Personal information
- Full name: John Edward Chambers
- Born: 23 October 1971 (age 54) Barking, London, England
- Batting: Right-handed
- Bowling: Right-arm medium-fast

Domestic team information
- 2001: Essex Cricket Board

Career statistics
| Competition | LA |
| Matches | 1 |
| Runs scored | 0 |
| Batting average | 0.00 |
| 100s/50s | –/– |
| Top score | 0 |
| Balls bowled | 24 |
| Wickets | – |
| Bowling average | – |
| 5 wickets in innings | – |
| 10 wickets in match | – |
| Best bowling | – |
| Catches/stumpings | –/– |
- Source: Cricinfo, 7 November 2010

= John Chambers (English cricketer) =

English cricketer (born 1971)

John Edward Chambers (born 23 October 1971) is an English cricketer.

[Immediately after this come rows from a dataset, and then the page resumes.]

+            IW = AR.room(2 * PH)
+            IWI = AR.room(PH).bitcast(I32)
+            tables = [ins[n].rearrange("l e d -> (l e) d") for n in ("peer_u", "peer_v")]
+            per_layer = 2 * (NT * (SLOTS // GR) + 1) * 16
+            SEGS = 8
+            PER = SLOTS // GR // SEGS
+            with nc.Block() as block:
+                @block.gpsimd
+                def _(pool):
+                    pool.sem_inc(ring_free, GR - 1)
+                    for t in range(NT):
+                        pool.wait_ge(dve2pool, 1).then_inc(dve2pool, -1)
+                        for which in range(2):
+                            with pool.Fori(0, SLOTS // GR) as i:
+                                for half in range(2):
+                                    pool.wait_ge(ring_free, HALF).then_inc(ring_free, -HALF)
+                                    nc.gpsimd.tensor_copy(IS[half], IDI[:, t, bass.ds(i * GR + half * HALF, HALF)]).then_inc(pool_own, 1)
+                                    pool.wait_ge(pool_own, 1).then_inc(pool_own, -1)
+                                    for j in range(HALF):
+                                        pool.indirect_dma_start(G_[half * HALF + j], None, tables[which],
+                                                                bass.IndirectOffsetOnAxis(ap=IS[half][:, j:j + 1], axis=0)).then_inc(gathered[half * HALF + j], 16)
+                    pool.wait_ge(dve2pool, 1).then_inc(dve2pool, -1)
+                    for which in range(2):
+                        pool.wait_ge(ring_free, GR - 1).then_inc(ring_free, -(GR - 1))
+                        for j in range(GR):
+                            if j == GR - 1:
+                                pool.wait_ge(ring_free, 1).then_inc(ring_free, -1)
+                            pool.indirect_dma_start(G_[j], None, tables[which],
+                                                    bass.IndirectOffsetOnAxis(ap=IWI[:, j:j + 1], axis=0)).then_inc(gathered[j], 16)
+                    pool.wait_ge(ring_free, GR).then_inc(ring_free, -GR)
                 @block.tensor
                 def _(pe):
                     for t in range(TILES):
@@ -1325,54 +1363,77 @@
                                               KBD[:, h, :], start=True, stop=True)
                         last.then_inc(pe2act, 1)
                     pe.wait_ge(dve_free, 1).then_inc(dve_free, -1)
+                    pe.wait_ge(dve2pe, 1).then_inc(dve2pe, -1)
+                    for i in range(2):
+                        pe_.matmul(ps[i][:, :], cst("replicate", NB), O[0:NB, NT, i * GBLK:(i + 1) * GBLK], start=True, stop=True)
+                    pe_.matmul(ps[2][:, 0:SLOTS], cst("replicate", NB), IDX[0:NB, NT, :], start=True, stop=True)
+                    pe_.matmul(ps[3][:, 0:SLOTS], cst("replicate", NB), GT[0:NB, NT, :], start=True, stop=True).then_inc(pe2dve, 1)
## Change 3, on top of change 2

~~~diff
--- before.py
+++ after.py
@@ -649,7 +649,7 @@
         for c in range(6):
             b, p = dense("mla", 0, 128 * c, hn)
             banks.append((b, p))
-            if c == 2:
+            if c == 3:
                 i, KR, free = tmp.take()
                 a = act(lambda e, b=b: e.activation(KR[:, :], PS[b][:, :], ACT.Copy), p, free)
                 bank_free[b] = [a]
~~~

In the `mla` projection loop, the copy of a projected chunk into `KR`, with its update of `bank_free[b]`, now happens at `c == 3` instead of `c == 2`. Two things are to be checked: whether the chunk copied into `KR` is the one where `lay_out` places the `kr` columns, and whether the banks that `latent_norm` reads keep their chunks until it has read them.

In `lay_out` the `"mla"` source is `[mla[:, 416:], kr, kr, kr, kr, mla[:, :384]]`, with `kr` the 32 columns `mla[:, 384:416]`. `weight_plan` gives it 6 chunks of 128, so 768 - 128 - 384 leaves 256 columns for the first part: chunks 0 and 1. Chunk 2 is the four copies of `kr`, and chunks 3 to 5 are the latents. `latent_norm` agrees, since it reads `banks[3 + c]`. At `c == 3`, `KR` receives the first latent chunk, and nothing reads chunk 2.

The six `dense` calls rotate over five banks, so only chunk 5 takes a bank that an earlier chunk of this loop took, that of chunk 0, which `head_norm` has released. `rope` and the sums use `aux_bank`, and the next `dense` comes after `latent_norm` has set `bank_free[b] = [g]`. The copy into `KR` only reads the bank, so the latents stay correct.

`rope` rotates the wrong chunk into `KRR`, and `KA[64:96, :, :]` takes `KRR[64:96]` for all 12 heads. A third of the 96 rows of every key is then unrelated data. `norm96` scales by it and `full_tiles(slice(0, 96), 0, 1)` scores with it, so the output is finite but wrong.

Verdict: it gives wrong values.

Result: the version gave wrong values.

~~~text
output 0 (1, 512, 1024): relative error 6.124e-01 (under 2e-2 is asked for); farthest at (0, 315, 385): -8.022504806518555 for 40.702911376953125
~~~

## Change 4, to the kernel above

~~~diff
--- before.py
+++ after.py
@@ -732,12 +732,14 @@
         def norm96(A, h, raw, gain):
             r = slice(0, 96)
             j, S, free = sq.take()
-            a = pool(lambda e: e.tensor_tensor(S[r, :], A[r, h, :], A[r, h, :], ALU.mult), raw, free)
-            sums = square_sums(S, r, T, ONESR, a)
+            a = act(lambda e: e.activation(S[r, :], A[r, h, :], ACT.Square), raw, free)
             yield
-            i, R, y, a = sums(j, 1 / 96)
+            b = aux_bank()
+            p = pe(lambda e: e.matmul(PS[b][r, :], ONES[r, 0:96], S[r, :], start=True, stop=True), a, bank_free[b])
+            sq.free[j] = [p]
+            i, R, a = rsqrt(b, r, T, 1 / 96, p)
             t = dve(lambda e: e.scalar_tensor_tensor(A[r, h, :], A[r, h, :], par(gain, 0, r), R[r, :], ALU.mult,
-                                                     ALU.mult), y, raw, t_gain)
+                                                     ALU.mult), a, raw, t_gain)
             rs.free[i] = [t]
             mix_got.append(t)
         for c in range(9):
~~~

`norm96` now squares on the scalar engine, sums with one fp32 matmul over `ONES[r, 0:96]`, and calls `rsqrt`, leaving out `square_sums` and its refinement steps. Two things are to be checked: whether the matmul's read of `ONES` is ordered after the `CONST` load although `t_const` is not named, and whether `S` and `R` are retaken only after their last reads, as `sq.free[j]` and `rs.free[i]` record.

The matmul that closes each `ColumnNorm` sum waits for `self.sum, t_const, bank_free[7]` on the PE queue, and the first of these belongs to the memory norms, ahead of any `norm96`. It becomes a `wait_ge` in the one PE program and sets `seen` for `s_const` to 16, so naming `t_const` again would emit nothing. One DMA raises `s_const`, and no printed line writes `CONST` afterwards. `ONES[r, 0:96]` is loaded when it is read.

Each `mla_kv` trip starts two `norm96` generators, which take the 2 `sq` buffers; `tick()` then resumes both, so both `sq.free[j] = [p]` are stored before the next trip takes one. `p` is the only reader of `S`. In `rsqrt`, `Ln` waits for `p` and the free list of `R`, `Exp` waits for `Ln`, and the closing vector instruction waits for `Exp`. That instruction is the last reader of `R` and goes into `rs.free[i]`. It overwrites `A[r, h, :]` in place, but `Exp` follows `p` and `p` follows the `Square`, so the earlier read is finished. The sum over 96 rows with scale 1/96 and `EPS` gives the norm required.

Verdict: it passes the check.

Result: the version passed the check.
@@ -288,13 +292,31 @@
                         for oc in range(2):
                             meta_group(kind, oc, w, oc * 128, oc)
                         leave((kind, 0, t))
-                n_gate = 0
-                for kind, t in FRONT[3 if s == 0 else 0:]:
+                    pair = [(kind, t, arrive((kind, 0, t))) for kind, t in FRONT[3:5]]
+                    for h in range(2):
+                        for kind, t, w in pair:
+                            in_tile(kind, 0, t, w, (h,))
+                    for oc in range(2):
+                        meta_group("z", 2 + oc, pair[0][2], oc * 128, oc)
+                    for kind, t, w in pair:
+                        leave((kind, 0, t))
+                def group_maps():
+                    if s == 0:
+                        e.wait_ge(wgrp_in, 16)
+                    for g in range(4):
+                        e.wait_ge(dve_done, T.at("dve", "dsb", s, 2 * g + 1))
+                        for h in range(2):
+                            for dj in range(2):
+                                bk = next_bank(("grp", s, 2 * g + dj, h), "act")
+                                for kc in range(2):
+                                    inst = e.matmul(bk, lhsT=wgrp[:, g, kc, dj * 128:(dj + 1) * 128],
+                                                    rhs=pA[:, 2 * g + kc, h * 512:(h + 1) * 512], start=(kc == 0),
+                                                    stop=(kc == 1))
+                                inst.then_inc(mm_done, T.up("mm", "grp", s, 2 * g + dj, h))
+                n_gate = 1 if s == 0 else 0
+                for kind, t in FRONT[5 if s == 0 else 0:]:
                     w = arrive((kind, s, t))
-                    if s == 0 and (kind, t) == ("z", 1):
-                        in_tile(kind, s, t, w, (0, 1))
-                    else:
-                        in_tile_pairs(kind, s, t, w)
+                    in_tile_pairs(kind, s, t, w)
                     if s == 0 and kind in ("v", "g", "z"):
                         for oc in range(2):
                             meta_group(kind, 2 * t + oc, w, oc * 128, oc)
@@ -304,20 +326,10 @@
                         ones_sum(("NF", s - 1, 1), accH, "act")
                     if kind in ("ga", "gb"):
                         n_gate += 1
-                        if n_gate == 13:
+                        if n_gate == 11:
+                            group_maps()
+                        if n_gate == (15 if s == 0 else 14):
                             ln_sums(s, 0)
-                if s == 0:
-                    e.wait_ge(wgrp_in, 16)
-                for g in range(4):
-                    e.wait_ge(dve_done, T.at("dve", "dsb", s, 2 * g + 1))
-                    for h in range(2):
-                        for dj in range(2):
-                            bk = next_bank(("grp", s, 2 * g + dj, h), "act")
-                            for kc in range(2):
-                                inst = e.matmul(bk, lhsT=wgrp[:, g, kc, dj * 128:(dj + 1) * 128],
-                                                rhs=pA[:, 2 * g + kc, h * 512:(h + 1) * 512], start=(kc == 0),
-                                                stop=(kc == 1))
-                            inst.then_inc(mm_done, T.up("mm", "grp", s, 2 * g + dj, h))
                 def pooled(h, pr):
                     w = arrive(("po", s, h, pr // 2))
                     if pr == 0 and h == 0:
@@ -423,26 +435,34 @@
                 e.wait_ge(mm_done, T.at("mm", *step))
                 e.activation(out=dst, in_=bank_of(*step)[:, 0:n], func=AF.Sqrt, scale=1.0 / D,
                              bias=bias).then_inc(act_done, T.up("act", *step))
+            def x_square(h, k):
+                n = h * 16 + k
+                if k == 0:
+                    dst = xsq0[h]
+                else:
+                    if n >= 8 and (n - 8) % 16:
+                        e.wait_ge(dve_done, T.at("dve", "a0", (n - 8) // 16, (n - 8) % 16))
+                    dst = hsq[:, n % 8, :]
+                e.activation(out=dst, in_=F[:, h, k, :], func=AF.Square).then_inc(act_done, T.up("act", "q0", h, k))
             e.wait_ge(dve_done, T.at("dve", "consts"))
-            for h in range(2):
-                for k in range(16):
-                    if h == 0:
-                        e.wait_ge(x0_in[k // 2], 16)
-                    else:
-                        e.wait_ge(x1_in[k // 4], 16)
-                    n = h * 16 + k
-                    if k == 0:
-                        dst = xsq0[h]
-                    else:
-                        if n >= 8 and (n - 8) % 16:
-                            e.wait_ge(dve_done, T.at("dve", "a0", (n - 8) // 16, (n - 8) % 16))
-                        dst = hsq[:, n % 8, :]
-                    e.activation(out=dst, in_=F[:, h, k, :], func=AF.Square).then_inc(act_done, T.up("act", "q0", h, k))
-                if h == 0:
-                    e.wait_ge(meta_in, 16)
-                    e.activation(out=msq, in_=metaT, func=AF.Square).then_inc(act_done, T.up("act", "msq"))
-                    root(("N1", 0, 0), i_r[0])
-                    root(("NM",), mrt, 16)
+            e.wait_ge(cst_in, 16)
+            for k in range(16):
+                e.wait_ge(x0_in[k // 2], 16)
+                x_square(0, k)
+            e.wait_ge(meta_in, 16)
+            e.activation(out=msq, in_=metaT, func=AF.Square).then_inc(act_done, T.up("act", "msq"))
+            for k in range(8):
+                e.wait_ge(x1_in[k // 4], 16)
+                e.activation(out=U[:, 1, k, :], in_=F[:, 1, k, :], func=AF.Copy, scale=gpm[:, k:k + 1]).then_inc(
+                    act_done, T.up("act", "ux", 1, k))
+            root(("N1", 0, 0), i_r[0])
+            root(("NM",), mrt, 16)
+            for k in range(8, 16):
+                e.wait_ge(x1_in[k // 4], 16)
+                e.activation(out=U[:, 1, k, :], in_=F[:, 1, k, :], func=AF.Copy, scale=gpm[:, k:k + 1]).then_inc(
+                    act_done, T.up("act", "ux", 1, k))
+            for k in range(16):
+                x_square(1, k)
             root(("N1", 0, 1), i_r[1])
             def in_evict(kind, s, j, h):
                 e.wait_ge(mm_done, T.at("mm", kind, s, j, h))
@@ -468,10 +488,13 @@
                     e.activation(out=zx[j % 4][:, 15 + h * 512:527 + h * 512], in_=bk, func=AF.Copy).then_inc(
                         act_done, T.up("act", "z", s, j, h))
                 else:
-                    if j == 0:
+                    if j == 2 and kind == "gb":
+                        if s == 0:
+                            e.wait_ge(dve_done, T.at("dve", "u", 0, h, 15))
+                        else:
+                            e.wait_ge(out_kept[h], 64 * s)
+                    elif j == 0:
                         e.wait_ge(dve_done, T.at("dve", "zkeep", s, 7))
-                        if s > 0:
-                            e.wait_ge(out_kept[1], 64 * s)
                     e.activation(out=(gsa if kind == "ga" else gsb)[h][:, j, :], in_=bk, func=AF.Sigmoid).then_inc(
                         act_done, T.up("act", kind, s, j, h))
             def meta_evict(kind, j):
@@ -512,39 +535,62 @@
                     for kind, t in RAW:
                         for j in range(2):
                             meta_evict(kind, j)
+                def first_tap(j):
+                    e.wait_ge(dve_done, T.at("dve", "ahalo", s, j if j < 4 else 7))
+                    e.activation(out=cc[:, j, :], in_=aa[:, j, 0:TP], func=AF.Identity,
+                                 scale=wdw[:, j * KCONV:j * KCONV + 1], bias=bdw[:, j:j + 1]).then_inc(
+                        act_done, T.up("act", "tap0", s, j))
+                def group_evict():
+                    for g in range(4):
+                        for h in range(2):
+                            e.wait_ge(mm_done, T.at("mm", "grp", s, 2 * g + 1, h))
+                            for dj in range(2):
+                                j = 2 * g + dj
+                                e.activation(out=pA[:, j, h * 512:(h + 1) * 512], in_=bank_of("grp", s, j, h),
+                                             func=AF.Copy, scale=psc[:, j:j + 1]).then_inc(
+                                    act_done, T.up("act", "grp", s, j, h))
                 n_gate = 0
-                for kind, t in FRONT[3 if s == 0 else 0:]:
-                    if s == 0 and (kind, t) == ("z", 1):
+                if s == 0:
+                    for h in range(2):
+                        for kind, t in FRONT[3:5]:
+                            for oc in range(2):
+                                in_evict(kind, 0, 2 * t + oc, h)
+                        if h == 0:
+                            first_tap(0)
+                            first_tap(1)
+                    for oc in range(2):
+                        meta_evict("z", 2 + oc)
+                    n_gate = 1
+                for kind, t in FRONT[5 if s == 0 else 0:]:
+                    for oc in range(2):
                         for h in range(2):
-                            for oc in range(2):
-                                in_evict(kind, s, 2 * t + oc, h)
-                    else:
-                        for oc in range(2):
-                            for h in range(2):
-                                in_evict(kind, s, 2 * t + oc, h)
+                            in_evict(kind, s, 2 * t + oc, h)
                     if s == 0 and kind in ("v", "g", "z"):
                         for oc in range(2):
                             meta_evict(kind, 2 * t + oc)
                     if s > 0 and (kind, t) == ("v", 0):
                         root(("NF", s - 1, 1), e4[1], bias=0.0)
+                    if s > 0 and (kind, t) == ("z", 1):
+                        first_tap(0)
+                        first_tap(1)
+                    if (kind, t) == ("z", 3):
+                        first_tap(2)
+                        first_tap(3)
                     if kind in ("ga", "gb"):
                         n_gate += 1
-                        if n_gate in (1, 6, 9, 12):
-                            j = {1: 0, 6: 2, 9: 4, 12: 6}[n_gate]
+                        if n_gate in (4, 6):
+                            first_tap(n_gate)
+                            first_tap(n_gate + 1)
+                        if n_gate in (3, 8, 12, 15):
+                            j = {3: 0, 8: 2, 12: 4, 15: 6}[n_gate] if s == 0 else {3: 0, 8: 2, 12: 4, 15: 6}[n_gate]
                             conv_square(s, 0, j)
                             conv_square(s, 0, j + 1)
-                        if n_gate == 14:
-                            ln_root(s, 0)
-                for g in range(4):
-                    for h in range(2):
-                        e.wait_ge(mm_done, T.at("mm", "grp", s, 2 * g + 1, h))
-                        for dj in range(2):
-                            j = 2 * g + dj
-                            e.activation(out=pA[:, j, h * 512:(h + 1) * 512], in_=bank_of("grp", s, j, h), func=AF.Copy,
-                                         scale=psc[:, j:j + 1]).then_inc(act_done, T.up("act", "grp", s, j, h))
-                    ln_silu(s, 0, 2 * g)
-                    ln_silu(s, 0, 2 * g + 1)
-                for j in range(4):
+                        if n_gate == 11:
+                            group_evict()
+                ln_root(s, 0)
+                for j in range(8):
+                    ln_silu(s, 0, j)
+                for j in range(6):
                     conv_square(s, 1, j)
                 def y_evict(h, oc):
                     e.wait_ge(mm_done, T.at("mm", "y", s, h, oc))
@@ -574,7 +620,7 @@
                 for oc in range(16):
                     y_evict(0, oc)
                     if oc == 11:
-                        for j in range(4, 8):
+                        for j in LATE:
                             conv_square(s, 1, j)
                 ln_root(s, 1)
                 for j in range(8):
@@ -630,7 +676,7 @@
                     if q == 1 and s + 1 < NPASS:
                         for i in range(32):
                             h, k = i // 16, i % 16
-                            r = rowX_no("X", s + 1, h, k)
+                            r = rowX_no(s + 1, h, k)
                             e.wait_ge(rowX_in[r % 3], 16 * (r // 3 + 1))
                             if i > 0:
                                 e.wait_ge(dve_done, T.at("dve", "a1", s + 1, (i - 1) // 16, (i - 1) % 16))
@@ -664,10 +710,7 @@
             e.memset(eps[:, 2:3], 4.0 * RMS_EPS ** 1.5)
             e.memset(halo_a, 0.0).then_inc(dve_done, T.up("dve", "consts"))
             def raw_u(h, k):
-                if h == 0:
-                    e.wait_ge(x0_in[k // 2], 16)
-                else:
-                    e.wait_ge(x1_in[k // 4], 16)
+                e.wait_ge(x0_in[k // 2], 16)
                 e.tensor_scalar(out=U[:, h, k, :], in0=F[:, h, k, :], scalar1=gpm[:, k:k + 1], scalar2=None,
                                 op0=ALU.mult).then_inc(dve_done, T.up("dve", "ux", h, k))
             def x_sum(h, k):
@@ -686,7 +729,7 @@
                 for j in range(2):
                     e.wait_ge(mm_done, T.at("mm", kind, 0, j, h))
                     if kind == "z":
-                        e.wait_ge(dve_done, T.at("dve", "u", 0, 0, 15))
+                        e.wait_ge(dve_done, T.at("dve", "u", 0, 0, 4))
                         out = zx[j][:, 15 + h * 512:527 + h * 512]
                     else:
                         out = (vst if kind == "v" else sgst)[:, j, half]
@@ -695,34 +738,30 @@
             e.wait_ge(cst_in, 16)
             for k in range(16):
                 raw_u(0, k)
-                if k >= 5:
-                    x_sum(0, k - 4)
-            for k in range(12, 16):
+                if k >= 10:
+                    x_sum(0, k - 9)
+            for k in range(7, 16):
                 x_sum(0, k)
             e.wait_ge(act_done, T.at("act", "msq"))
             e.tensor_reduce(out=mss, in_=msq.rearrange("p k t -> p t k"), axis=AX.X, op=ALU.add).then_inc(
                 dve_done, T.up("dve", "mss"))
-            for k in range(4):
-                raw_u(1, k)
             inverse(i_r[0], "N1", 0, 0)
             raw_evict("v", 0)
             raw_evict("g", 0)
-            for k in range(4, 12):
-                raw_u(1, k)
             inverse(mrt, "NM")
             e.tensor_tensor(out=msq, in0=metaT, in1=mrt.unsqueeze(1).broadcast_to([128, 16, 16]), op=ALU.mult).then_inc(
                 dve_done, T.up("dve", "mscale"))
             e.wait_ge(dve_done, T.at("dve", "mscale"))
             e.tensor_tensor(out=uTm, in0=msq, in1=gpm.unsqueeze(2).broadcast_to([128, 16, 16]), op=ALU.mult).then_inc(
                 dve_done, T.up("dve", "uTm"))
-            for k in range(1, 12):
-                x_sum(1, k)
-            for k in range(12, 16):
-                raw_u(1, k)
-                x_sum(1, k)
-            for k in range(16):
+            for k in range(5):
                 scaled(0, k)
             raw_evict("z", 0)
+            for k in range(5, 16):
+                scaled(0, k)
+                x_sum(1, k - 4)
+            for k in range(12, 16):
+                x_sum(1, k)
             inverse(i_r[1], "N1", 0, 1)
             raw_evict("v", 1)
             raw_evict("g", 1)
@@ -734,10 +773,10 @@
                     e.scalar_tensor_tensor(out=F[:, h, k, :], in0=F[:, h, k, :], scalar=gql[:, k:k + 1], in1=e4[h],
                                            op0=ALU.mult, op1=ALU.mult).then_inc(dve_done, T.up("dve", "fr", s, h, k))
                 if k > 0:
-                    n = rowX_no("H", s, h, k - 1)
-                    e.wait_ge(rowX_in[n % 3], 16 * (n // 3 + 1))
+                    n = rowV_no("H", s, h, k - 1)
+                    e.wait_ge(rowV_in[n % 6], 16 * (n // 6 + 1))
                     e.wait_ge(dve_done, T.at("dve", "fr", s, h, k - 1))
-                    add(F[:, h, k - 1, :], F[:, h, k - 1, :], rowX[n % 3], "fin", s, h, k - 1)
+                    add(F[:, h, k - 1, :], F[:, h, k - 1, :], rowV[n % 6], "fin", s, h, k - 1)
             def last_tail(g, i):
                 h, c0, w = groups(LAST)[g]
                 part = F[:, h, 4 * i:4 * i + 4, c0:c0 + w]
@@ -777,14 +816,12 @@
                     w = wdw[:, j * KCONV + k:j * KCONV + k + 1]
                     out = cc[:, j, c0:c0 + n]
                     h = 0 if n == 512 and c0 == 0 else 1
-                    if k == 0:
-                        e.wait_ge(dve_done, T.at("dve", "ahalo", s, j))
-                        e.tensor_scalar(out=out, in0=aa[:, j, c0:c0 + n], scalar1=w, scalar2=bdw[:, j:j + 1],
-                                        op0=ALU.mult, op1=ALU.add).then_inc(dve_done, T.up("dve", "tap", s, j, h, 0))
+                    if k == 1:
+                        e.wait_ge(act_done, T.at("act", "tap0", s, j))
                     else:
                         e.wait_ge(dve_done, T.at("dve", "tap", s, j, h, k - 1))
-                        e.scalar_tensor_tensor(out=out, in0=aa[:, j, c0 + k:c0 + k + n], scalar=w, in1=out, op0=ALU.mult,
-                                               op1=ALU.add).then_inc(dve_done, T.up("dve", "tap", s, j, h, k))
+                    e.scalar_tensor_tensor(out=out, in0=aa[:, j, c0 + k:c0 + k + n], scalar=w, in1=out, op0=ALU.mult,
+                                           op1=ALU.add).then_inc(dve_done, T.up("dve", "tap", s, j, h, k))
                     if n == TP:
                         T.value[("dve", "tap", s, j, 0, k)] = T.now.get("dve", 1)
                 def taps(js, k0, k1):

Chambers is a right-handed batsman who bowls right-arm medium-fast. He was born in Barking, London.and is now a primary school teacher

Chambers represented the Essex Cricket Board in a single List A match against the Sussex Cricket Board in the 1st round of the 2002 Cheltenham & Gloucester Trophy which was held in 2001.

He currently plays club cricket for Wanstead Cricket Club in the Essex Premier League.